### [Exercise prompt]
Anywhere the string "sums" shows up in the listing below, copy the line it is in.
Working data Start Marker
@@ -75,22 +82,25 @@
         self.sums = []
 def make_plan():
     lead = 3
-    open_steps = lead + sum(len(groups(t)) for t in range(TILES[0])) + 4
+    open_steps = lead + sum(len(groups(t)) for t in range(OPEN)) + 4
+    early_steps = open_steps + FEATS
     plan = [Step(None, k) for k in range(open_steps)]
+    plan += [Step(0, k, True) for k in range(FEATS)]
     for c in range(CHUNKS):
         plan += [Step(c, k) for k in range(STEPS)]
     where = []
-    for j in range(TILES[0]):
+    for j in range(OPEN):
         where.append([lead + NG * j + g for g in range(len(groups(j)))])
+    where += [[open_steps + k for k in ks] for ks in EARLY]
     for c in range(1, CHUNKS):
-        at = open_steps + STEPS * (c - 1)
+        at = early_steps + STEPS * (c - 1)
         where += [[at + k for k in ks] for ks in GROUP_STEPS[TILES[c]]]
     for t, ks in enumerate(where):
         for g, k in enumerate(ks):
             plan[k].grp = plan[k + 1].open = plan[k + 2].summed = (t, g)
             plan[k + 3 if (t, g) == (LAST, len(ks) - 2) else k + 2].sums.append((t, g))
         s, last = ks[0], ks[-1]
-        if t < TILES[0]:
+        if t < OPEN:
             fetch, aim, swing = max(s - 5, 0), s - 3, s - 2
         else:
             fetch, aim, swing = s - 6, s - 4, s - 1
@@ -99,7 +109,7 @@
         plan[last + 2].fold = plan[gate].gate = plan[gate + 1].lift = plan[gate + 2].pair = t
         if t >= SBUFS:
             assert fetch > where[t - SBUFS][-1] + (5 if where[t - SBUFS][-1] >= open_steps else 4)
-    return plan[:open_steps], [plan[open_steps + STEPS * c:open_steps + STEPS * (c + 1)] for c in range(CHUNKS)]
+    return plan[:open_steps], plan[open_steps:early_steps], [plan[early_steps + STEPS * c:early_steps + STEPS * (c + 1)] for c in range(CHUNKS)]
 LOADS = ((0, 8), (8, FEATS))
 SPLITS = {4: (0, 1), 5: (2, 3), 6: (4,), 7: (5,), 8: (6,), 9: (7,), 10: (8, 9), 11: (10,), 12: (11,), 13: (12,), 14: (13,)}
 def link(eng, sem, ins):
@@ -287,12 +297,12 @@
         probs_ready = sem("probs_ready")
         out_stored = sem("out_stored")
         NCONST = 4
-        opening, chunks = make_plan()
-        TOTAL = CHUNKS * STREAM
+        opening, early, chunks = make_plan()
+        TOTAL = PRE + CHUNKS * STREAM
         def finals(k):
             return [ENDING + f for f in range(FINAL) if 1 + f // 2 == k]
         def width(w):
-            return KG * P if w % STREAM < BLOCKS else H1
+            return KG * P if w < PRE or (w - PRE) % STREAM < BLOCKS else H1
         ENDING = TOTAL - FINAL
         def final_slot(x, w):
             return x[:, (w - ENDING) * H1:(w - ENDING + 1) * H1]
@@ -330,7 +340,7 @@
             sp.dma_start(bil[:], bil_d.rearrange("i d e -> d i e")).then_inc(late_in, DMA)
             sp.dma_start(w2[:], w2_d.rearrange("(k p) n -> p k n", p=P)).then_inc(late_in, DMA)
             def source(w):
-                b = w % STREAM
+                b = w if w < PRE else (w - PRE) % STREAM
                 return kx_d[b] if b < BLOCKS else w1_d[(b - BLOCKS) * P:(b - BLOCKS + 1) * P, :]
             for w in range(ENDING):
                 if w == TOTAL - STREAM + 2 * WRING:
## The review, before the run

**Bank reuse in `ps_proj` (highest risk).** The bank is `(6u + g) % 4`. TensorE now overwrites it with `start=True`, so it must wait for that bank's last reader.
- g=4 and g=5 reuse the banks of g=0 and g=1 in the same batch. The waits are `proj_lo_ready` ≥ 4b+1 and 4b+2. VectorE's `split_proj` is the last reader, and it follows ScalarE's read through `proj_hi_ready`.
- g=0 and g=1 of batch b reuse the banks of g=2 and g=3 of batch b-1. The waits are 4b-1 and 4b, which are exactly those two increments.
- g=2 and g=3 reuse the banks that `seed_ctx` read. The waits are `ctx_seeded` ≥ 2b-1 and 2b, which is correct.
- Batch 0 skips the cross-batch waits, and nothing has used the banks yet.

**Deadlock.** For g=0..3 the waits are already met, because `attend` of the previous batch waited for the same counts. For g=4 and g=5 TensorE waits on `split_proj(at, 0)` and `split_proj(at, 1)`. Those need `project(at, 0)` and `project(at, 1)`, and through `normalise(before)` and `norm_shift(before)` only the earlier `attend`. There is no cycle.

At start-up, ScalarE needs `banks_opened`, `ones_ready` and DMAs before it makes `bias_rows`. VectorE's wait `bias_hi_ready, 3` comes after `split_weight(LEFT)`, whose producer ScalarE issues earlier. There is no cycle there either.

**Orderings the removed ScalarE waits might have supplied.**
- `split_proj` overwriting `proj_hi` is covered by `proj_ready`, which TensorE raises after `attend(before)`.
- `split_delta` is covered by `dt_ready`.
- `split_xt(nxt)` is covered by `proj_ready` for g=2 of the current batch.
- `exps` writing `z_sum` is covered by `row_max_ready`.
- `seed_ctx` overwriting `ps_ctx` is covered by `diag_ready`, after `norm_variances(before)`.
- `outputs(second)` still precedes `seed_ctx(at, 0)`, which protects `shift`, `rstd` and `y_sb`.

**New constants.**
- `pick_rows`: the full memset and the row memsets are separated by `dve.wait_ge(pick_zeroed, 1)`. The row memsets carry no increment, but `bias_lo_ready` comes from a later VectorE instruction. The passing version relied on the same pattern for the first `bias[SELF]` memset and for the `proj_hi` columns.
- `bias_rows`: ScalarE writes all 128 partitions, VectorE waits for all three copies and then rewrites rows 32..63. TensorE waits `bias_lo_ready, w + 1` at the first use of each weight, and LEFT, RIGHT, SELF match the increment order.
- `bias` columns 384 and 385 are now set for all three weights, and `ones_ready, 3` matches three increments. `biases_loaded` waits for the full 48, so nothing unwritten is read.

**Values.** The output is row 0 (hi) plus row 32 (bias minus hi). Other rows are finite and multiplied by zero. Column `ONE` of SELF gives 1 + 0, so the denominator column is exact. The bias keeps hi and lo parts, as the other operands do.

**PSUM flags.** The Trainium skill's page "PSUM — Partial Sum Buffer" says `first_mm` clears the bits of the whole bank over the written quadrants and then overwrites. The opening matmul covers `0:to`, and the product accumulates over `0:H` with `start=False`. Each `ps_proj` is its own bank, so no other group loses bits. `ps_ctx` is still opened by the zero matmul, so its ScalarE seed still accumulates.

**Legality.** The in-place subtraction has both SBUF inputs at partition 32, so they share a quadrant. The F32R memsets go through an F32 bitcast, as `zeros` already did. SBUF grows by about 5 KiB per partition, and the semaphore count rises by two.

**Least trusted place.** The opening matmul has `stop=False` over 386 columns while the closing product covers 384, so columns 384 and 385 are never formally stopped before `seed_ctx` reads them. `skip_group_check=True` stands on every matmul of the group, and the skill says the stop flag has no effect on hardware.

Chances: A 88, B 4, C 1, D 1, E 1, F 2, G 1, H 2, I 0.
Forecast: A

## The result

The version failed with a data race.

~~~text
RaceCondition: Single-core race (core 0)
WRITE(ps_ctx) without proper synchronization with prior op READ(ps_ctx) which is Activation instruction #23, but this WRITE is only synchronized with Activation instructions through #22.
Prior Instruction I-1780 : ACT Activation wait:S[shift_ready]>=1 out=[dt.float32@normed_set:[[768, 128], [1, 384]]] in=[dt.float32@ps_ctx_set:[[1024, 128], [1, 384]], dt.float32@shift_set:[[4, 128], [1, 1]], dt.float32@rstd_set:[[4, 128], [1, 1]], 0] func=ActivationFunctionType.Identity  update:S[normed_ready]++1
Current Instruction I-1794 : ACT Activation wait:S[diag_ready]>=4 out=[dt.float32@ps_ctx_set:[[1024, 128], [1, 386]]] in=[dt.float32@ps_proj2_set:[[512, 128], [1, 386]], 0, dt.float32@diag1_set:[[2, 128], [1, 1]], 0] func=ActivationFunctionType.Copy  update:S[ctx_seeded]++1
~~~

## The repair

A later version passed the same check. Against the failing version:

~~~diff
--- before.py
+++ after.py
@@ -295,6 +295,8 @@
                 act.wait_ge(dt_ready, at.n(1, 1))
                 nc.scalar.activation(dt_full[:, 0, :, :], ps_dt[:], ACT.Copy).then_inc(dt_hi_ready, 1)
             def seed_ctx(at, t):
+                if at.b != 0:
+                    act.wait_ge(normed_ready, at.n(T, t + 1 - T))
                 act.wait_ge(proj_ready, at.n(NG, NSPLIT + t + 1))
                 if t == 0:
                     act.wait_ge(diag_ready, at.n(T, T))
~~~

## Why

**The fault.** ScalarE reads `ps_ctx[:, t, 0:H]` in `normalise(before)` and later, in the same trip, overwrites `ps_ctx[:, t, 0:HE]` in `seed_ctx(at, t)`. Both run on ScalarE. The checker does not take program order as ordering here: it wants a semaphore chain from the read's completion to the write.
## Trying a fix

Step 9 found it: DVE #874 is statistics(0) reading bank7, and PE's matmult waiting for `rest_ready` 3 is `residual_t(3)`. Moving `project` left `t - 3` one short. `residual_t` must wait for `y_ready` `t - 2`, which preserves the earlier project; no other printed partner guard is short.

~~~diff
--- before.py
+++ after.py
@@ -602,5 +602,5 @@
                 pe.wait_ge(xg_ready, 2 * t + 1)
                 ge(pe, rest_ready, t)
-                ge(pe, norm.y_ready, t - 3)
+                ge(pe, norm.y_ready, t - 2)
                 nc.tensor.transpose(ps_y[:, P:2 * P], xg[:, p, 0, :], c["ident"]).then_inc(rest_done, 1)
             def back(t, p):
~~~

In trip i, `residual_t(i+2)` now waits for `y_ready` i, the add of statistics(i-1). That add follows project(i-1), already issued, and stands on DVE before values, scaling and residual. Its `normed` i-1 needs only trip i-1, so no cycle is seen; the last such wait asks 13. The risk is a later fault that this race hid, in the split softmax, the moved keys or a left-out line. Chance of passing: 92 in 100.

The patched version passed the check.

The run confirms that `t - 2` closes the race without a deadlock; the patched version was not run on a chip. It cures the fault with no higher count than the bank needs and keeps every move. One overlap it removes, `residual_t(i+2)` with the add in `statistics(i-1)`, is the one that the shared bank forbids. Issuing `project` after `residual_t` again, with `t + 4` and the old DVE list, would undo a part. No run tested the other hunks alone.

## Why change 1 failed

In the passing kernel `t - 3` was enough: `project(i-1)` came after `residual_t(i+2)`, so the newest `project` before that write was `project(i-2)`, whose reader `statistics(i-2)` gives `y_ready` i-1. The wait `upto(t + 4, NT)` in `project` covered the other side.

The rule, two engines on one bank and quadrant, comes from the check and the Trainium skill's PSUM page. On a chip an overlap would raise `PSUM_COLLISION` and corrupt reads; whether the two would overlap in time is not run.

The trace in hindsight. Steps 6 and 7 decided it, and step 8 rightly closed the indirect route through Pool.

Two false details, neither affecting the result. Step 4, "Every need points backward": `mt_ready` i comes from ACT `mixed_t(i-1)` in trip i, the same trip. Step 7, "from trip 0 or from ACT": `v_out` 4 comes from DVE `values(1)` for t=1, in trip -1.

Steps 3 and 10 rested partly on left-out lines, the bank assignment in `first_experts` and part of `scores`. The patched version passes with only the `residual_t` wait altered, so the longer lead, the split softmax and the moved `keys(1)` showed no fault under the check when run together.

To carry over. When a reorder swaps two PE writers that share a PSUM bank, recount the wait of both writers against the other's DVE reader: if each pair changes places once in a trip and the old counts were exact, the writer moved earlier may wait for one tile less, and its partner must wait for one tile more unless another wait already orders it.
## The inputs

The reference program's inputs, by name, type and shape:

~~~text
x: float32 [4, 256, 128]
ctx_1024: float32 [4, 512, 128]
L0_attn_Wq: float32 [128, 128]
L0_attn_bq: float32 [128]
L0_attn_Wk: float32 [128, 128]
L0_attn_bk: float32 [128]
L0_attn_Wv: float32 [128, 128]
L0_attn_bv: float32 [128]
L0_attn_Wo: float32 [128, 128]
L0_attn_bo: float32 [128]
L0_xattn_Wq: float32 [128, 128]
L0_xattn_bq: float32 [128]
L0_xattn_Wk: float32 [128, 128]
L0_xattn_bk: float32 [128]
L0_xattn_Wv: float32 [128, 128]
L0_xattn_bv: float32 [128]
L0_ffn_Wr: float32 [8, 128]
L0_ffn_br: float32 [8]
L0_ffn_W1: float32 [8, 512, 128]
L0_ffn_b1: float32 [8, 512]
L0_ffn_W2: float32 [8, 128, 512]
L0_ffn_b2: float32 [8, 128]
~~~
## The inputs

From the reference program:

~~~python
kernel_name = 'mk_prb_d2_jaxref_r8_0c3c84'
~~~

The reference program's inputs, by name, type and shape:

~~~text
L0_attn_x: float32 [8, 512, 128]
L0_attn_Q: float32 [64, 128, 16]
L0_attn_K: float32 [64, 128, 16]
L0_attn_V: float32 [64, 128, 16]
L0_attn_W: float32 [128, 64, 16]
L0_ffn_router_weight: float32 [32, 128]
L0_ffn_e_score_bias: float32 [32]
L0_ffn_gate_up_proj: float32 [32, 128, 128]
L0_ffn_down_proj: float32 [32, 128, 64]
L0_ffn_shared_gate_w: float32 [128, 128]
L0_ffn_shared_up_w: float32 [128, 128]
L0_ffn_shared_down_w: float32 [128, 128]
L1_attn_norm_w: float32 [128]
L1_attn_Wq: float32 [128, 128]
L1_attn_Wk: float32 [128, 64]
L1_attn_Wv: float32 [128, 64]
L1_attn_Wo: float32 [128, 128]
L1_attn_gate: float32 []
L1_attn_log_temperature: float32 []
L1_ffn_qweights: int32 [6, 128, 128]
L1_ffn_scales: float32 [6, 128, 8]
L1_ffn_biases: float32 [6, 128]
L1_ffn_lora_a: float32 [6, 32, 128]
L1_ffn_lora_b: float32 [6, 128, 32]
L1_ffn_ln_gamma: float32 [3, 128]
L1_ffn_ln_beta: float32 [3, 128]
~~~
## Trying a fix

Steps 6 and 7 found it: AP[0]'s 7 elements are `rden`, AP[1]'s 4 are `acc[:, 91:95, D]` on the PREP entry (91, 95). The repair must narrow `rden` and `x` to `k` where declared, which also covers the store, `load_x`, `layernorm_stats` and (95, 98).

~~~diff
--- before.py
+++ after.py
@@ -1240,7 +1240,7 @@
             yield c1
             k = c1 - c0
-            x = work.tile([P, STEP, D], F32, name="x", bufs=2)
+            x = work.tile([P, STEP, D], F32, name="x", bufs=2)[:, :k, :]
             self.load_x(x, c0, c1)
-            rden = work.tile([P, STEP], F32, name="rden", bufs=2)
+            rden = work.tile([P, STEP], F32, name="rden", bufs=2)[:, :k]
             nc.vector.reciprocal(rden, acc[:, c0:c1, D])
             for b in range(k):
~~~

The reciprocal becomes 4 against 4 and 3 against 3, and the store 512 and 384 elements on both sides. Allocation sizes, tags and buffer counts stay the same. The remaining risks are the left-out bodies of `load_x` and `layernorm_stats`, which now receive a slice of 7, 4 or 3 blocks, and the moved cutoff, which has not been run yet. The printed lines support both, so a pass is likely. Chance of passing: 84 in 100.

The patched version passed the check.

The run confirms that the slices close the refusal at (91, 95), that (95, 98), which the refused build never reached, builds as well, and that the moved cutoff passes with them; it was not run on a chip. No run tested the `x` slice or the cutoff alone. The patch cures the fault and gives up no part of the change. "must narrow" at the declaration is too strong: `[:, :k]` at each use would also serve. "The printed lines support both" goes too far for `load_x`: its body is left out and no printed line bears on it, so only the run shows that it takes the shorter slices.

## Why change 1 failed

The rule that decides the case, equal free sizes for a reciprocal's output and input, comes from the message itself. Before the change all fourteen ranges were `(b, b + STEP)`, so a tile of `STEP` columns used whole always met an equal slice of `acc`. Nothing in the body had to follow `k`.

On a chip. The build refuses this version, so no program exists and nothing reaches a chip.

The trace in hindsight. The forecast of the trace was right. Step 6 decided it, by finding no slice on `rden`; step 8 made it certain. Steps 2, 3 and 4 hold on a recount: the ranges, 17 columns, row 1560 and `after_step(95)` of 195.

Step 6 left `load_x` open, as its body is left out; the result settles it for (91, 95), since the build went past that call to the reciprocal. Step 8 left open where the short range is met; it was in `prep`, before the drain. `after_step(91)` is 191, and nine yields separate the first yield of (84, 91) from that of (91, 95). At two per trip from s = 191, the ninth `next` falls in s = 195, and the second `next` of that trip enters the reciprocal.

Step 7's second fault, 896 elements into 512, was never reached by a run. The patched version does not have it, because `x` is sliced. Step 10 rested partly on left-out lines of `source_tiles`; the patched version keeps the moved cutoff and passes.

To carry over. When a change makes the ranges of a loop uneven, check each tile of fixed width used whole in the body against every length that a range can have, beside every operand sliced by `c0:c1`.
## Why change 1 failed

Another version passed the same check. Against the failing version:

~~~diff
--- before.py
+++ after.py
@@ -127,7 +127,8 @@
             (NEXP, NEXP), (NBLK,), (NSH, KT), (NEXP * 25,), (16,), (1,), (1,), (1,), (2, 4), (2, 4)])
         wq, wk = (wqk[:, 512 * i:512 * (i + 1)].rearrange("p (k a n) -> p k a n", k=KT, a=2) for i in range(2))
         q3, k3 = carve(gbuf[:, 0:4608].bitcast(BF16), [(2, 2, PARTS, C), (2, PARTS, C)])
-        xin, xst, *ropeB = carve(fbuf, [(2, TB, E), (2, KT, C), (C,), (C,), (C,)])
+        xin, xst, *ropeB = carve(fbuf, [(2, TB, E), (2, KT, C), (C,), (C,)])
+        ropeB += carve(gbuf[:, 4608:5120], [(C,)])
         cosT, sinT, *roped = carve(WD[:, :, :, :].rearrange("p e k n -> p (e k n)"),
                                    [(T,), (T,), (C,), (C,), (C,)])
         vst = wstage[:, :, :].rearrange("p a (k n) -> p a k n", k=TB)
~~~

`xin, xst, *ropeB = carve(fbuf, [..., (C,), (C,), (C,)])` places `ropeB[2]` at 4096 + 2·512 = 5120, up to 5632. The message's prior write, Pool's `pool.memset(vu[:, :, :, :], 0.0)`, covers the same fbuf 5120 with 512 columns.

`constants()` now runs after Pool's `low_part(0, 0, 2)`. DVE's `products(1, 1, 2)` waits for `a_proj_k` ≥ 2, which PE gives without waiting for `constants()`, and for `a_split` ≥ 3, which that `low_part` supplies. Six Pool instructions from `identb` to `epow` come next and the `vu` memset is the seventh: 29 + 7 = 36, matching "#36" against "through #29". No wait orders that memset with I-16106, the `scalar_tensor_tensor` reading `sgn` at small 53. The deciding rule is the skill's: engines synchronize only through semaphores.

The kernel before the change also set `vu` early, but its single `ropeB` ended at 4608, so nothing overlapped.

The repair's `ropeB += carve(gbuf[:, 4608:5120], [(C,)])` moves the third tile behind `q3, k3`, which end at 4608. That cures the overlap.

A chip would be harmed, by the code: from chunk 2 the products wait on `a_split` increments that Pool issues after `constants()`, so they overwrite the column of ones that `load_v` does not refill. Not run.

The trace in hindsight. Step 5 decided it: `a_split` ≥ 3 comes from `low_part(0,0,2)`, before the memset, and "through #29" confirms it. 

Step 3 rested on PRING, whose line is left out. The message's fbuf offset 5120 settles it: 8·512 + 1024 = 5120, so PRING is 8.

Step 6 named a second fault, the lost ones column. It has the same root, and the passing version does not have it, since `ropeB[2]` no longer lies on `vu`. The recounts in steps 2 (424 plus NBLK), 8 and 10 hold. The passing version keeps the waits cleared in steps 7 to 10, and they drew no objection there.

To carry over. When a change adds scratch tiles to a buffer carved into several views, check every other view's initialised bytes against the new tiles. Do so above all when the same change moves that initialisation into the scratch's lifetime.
Working data End Marker
### [Solution]
         self.sums = []
             plan[k + 3 if (t, g) == (LAST, len(ks) - 2) else k + 2].sums.append((t, g))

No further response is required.